## WHAT THIS TASK INVOLVES
Determine the number of lines in the following entries that hold the word "scaled". Give only that number.

··· INPUT DATA ···

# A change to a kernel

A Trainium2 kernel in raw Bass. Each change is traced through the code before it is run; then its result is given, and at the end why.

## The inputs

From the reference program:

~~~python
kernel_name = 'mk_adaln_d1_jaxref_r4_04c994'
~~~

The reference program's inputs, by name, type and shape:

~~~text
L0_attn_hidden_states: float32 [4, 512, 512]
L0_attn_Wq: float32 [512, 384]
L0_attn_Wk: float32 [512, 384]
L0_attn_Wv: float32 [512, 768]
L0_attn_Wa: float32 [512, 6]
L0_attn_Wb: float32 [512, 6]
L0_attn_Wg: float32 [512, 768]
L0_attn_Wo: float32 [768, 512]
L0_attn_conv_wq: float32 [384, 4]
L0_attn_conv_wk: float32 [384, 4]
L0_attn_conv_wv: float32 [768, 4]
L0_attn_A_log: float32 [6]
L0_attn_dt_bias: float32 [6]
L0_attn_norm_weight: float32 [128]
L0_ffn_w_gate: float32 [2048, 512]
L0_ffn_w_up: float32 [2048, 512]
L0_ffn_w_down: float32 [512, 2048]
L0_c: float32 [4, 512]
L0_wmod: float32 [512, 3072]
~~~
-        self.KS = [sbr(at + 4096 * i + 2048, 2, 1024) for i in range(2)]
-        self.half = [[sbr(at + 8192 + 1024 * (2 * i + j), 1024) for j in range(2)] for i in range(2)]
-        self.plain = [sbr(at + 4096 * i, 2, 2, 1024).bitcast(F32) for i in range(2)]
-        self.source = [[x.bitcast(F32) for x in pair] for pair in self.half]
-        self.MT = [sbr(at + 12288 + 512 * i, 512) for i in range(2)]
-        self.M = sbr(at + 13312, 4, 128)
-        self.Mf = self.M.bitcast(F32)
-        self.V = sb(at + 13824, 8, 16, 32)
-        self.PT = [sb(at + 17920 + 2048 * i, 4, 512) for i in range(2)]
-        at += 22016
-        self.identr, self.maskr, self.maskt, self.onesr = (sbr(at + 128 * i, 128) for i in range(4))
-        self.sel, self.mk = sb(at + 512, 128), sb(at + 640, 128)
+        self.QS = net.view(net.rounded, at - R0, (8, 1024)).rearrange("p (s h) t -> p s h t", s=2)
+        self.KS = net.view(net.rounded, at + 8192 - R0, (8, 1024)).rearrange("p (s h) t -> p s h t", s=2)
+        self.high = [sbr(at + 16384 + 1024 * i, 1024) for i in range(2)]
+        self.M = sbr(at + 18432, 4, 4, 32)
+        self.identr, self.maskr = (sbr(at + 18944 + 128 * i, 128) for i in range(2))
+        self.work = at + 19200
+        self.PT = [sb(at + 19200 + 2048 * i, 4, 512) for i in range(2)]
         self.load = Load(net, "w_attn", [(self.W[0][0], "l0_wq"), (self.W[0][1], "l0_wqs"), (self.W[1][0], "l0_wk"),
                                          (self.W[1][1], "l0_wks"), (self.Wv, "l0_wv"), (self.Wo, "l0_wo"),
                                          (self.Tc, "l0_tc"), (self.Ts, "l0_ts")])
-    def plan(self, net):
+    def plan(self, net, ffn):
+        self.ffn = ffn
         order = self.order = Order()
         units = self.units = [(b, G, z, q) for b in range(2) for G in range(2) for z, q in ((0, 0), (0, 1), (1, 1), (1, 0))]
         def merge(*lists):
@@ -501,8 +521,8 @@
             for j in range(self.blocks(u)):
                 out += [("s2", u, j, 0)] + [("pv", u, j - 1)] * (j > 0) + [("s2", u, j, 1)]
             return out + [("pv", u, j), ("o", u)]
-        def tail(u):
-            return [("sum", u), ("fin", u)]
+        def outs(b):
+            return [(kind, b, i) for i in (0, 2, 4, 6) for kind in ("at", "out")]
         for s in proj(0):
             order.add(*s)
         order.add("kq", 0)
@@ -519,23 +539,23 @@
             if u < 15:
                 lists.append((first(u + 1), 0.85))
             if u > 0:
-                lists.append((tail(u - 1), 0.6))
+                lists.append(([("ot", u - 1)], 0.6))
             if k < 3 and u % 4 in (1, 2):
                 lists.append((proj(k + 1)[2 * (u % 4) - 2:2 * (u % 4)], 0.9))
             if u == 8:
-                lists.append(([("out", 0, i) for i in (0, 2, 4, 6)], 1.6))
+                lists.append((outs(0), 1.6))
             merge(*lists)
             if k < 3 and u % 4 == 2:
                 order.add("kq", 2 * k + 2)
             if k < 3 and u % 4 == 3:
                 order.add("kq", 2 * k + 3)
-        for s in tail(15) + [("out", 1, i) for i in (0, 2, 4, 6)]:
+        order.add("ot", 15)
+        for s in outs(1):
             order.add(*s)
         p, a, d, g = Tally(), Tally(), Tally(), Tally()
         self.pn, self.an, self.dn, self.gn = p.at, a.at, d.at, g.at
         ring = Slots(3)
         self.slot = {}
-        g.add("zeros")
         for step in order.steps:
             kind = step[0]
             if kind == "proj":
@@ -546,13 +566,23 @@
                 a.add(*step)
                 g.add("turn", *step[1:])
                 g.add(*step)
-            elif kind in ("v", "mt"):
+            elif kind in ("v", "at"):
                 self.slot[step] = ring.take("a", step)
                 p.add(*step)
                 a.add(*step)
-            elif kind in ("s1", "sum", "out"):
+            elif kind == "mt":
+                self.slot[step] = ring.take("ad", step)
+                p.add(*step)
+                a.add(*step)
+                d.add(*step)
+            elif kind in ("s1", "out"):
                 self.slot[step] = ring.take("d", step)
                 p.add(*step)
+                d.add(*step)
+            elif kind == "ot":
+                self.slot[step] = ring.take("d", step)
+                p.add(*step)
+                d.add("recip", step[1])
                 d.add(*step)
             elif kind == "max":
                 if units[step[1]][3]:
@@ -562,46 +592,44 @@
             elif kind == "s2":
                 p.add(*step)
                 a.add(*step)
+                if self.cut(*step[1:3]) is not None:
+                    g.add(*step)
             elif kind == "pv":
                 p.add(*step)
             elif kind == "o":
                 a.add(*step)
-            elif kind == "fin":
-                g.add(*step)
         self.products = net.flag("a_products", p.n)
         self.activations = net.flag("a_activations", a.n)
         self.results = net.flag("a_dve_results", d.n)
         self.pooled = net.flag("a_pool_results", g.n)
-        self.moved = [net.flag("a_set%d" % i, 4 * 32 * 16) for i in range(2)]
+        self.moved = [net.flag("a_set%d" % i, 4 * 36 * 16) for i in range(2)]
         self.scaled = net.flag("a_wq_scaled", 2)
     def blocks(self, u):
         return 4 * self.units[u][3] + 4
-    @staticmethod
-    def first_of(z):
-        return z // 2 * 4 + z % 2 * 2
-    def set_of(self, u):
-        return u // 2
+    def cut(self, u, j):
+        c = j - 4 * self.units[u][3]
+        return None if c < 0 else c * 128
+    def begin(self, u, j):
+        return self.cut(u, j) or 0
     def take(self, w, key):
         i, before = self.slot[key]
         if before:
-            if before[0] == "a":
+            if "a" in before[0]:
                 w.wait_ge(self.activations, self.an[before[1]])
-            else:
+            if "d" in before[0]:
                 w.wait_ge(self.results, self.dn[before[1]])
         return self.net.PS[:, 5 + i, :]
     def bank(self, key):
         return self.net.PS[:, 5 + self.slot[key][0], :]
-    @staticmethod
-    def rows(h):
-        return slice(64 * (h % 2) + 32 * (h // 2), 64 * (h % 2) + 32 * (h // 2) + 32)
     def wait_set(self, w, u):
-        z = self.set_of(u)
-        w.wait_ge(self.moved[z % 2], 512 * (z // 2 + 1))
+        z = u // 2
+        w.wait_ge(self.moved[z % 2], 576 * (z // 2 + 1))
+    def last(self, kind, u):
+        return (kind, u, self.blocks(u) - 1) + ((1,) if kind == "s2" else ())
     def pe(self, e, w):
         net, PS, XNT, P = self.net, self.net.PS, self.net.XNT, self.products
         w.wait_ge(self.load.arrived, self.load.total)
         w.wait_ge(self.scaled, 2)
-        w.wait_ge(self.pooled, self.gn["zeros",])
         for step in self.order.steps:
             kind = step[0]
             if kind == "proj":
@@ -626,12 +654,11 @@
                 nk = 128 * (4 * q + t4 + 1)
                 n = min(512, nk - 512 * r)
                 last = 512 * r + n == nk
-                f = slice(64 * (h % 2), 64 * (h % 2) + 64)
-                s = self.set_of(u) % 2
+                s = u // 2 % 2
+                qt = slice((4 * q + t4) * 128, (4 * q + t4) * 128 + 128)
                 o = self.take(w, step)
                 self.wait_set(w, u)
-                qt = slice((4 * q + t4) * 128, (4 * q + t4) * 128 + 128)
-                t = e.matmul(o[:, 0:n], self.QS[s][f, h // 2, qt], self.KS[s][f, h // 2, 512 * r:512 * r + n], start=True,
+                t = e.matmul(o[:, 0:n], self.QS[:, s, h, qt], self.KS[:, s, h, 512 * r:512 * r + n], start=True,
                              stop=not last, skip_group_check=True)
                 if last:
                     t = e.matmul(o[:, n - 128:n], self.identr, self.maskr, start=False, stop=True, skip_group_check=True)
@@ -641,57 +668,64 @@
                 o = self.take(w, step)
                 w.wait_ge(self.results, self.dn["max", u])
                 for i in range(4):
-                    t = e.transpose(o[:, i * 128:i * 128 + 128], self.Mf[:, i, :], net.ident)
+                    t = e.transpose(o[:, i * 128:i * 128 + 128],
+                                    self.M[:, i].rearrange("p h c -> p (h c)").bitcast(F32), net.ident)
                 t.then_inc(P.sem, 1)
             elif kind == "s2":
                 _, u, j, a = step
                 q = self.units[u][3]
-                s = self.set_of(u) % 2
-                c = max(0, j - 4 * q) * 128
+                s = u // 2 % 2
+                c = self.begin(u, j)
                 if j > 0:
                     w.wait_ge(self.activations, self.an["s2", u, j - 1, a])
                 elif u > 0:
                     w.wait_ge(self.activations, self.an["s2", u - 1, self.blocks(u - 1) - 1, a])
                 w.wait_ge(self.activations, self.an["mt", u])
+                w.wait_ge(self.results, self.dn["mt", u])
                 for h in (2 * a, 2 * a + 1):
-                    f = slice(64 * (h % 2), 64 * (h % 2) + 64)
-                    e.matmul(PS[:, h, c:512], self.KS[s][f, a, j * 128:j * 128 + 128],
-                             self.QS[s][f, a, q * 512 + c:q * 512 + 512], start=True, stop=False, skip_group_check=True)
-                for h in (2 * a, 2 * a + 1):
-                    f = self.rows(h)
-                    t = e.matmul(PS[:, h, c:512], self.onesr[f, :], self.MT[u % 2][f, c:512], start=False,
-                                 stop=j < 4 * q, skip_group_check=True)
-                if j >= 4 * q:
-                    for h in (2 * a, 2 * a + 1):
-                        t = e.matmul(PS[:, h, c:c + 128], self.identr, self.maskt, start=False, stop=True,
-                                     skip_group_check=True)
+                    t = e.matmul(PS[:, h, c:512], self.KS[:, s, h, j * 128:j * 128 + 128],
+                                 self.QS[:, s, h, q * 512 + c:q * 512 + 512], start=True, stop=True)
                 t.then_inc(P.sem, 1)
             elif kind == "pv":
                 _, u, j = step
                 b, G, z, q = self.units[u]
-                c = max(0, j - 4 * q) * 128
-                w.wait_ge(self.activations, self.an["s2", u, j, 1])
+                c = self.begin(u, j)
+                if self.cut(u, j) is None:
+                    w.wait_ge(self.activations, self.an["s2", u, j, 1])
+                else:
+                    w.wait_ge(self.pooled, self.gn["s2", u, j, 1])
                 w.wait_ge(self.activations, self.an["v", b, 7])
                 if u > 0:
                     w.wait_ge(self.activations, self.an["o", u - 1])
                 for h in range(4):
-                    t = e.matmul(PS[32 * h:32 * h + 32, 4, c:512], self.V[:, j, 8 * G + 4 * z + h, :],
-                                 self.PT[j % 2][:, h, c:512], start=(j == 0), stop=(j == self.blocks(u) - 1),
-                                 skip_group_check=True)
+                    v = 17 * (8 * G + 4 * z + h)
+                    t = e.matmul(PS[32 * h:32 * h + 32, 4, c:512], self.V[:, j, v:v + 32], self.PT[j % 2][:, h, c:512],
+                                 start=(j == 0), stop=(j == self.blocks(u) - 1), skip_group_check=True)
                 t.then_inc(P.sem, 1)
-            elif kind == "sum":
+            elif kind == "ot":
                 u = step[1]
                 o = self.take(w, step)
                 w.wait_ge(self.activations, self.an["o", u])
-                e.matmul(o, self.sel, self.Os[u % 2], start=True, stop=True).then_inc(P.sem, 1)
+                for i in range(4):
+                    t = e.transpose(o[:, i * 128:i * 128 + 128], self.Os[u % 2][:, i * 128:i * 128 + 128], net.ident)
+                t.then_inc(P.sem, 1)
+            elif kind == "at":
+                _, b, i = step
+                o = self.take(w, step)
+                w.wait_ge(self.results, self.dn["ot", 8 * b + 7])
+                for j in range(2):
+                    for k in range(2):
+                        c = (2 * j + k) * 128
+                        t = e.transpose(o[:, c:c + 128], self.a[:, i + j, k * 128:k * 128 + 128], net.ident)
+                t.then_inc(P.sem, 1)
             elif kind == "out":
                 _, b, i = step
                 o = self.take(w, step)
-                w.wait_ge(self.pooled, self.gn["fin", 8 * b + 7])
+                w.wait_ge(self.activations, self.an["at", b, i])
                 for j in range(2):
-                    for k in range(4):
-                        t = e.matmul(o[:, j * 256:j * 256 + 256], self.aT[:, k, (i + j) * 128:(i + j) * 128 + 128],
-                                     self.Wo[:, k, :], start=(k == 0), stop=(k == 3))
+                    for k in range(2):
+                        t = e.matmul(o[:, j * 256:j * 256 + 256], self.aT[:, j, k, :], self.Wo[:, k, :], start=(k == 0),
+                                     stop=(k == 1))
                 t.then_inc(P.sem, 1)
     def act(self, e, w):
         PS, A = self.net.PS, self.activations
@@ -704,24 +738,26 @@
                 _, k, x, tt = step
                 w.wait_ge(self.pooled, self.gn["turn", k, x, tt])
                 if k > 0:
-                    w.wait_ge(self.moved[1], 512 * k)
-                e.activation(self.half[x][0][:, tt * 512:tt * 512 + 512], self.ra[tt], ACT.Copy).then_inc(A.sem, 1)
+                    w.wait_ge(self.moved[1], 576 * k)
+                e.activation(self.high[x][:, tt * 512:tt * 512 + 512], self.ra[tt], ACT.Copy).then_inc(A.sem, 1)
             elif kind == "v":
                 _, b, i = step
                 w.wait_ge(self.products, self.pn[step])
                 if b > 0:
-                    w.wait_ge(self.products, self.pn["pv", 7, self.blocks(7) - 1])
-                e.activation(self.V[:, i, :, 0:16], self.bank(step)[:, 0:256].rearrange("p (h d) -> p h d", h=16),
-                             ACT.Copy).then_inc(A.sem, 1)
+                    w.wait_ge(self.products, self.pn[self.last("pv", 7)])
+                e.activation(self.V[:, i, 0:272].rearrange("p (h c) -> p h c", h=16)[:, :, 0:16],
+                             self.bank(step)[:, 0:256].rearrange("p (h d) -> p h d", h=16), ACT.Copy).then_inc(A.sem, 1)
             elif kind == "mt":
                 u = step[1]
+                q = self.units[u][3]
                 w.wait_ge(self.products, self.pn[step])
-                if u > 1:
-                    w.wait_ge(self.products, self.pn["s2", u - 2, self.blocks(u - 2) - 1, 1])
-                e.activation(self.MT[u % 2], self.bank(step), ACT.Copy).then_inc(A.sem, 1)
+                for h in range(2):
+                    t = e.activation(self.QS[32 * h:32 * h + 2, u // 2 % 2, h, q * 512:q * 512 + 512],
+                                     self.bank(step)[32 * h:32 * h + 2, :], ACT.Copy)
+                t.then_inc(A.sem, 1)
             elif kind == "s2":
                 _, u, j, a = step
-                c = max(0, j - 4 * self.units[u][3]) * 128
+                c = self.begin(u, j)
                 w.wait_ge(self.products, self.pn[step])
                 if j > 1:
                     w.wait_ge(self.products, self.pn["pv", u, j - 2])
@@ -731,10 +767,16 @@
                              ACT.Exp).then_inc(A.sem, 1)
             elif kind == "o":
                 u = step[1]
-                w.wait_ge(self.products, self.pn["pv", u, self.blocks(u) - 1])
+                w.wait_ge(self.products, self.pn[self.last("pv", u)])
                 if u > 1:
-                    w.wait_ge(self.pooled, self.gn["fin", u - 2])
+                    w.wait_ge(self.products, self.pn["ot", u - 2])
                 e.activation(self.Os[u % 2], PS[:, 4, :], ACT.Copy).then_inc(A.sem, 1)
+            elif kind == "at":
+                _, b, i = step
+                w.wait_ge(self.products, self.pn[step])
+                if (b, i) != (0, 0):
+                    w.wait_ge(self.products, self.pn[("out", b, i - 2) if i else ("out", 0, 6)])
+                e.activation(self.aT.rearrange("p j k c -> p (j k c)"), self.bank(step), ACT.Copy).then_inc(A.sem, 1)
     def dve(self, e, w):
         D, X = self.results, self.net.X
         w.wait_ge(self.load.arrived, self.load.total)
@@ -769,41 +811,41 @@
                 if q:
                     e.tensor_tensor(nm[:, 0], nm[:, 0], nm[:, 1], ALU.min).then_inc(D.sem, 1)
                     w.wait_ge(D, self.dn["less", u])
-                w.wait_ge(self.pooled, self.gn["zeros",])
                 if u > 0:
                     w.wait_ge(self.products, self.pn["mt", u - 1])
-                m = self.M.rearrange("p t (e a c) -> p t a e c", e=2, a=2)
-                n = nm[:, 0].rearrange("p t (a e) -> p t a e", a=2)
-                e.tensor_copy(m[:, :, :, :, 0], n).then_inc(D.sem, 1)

···

## ANSWER TO THIS TASK
2